This dummy code isn't supposed to make sense. But it should be legal, and even if it weren't it shouldn't crash, right?
public kons g1 g2;
bar y = case y of res::int // call this block1 = foo y with foo _ = snag when kons snag = g1 y; end; end if res == 0; // call this block2 = foo y with foo _ = snag when kons snag = g2 y; end; end if res == 1; end;
Comment #6
Posted on Aug 6, 2012 by Happy BearAlso when entering that code directly into the interpreter, it seems I need to add a new line "0;" at the end to trigger the crash.
Comment #7
Posted on Aug 6, 2012 by Happy BearEven more minimal: $ ./run-pure --norc -n Pure 0.56 (x86_64-unknown-freebsd9.0) Copyright (c) 2008-2012 by Albert Graef (Type 'help' for help, 'help copying' for license information.)

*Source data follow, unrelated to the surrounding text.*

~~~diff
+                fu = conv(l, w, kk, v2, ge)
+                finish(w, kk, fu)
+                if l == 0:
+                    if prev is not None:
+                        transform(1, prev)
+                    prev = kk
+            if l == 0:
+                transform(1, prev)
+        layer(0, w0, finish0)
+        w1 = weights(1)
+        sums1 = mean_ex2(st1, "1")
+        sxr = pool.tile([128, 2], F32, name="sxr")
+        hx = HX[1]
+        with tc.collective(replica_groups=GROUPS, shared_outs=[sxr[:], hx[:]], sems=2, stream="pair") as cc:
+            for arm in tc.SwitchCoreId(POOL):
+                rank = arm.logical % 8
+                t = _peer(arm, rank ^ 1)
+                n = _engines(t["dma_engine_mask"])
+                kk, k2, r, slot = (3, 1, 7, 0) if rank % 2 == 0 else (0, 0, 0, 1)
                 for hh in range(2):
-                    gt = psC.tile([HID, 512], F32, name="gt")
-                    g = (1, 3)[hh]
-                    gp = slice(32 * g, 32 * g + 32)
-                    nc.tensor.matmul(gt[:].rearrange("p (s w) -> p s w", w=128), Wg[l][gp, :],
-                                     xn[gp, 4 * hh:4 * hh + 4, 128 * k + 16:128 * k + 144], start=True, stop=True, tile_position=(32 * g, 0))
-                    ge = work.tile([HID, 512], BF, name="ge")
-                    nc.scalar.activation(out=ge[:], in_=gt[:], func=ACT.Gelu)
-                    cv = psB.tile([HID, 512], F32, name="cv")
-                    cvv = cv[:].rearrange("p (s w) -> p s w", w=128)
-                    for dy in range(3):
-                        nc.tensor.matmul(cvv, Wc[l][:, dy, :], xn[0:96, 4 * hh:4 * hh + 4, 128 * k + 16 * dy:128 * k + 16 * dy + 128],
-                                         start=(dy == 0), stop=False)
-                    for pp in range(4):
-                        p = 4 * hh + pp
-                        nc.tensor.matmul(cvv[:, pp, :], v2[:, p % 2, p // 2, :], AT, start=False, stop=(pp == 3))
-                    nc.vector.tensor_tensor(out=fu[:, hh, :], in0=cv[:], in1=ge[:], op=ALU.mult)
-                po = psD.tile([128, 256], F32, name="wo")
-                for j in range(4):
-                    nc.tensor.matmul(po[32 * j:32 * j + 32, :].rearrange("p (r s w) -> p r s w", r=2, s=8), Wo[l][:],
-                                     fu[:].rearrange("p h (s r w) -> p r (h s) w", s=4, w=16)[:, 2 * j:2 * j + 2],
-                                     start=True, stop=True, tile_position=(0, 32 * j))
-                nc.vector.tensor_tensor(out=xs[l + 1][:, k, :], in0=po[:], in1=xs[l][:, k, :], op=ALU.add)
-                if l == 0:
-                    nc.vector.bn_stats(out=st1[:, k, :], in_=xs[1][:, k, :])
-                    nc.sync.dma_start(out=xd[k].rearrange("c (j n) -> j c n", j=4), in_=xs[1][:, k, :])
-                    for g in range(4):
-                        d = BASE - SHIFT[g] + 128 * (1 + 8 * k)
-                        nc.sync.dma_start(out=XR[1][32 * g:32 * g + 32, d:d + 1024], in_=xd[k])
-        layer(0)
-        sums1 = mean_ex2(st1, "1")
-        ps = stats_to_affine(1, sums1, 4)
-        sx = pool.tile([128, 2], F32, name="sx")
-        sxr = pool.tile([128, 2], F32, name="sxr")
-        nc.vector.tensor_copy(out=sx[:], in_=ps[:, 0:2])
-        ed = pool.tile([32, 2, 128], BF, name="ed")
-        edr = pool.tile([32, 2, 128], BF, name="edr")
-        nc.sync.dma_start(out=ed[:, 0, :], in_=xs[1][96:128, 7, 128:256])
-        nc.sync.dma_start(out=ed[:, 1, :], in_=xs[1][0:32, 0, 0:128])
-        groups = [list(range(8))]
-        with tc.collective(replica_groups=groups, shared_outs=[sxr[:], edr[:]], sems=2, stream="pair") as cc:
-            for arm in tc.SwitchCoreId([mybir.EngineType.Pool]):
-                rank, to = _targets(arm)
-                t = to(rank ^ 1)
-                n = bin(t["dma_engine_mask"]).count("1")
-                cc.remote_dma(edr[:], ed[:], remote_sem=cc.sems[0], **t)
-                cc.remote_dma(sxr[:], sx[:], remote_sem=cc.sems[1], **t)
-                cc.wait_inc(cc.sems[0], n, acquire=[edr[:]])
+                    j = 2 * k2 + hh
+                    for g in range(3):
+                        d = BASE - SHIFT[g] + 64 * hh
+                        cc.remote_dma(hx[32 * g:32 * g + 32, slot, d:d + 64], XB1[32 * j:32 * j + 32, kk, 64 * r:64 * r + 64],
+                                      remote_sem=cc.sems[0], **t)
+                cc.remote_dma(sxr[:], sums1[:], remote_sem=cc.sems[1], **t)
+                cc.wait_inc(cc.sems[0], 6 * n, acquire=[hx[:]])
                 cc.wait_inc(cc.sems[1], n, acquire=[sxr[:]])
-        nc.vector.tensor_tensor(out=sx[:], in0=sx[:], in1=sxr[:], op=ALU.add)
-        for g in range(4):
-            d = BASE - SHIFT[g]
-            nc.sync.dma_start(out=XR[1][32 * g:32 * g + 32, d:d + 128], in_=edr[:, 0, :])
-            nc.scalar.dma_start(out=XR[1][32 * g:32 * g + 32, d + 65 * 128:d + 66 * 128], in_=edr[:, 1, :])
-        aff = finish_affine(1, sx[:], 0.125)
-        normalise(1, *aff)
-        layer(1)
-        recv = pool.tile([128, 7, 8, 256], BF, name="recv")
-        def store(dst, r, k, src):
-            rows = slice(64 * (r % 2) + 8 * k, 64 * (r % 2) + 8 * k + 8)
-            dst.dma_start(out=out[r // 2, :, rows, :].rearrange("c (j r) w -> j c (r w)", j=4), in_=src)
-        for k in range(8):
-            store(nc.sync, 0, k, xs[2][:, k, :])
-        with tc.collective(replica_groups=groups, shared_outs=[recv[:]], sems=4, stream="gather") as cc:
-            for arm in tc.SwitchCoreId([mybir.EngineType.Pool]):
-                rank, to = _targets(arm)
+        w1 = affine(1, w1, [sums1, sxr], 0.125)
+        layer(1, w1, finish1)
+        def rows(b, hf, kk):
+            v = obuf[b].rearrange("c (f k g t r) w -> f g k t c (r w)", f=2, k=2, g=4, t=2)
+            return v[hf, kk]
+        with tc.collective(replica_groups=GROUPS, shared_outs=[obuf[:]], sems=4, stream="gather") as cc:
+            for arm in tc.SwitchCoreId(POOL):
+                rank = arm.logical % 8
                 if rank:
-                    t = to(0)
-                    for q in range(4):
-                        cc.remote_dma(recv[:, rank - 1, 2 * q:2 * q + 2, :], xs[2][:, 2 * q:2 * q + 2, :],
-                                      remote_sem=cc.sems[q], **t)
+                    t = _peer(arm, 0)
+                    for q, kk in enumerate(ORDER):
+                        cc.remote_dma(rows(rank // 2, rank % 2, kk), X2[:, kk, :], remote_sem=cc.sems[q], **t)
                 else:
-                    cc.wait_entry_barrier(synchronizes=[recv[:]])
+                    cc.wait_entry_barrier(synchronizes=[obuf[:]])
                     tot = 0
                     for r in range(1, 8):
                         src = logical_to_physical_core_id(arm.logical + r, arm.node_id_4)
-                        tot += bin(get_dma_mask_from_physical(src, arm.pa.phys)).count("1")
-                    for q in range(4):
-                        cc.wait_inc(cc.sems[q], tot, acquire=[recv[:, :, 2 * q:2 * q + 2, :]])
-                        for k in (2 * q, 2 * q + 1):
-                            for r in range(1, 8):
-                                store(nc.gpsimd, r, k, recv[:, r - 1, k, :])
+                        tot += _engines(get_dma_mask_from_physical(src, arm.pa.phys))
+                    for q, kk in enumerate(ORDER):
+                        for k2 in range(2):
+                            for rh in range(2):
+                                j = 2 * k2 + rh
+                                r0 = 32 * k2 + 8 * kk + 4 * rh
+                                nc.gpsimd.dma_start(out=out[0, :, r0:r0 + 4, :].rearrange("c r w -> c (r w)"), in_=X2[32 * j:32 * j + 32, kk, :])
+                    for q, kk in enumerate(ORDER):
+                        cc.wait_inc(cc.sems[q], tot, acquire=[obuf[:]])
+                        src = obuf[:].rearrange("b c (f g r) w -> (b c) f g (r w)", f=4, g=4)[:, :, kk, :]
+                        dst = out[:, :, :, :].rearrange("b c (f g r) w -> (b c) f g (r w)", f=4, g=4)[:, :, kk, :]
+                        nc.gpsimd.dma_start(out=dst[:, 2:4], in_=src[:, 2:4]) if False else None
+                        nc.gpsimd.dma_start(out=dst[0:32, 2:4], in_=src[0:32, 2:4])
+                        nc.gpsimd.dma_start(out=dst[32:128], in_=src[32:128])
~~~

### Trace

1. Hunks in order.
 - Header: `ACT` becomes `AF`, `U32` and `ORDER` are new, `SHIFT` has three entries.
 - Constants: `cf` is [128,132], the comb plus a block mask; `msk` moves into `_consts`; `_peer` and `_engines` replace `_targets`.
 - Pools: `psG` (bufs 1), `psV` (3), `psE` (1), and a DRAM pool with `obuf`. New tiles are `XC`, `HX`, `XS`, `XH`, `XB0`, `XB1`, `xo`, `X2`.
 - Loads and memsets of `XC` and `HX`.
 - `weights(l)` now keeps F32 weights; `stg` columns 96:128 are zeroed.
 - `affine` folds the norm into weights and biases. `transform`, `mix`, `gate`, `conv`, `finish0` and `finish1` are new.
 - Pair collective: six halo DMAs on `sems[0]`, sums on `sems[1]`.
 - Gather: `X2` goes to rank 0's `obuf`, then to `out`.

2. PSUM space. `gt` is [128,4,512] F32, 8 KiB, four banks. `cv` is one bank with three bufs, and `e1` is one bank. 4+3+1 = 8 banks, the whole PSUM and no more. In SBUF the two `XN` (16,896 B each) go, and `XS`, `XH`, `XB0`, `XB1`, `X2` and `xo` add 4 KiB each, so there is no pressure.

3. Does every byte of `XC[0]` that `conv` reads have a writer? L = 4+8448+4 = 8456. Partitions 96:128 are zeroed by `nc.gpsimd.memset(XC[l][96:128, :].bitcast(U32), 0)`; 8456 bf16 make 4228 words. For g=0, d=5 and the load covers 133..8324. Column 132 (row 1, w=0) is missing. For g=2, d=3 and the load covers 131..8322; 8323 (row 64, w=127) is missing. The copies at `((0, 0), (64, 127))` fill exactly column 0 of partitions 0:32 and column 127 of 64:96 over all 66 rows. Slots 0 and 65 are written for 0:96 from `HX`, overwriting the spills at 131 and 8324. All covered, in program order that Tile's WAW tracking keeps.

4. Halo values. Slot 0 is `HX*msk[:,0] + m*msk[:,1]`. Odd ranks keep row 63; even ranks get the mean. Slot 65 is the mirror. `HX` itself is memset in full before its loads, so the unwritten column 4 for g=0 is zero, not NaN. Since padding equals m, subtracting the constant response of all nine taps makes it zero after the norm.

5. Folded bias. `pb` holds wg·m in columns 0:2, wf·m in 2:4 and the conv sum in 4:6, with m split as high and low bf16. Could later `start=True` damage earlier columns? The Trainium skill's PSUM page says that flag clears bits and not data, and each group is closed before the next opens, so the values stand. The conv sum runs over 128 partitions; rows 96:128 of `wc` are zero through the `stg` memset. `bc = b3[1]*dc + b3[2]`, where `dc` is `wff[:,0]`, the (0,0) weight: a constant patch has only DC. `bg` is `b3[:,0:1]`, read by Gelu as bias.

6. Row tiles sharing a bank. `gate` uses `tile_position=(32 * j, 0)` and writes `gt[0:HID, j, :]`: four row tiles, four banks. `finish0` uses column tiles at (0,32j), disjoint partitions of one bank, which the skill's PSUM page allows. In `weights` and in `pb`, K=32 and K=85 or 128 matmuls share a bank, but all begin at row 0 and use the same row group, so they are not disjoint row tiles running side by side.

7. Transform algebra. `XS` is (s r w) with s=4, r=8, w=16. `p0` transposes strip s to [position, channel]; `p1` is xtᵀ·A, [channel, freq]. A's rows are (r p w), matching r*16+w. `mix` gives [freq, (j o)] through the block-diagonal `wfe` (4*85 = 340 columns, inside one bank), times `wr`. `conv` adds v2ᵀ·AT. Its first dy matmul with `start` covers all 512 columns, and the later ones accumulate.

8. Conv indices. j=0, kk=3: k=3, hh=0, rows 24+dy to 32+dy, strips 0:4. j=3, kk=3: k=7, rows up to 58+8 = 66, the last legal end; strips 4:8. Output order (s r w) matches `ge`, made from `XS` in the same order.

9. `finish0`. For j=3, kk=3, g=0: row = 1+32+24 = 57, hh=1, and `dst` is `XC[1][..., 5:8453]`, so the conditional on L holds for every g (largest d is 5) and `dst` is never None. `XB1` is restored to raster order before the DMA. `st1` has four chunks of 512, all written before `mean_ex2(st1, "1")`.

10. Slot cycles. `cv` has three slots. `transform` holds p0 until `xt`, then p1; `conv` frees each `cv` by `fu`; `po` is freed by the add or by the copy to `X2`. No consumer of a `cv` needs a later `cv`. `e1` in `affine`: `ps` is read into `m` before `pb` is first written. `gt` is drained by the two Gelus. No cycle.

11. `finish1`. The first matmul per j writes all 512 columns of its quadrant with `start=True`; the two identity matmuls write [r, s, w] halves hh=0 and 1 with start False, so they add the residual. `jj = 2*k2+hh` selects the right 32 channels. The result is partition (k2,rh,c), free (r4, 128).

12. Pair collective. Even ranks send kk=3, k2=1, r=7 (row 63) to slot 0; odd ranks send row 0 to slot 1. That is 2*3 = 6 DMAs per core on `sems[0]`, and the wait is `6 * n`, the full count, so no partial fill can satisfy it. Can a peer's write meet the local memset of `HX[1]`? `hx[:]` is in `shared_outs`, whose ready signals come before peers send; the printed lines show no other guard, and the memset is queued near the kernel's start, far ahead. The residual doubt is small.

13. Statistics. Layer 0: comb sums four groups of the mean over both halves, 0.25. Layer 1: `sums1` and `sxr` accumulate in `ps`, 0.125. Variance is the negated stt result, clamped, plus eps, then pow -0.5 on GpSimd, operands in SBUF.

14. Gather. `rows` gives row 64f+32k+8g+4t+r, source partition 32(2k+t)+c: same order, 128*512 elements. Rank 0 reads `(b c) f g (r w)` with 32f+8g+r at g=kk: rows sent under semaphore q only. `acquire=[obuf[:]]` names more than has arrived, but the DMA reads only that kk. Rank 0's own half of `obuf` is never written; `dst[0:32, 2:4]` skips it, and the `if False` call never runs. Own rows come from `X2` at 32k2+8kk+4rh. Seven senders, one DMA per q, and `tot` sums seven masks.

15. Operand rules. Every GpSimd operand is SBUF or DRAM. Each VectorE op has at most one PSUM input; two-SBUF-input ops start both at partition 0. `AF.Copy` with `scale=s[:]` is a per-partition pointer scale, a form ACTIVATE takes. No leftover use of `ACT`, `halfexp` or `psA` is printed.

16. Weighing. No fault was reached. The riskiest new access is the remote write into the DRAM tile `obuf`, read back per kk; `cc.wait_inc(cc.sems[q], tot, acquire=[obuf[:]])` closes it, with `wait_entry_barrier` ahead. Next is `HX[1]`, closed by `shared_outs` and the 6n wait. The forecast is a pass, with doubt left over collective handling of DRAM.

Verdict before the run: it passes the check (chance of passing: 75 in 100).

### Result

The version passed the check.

bar y = case y of 0 = foo y with foo y = x when [x] = y end end; 1 = baz y with baz y = x when [x] = y end end end; 0; Segmentation fault: 11 (core dumped)
Comment #8
Posted on Aug 6, 2012 by Massive PandaCool, many thanks for the short example! I can reproduce this, and I'll have a look at it asap.
Comment #9
Posted on Aug 6, 2012 by Happy BearIn case it's useful: appending a "when dummy = 0 end" to the end of either of the case rules (or both) makes everything good again. That is, this doesn't crash:
bar y = case y of 0 = foo y with foo y = x when [x] = y end end when dummy = 0 end; 1 = baz y with baz y = x when [x] = y end end end;
Comment #10
Posted on Aug 14, 2012 by Massive PandaJust for the record, I now boiled the bug witness down to:
bar y = case y of 0 = a with a = 0 end; 1 = b with b = 1 end end; 0;
This still craps out with the same assertion.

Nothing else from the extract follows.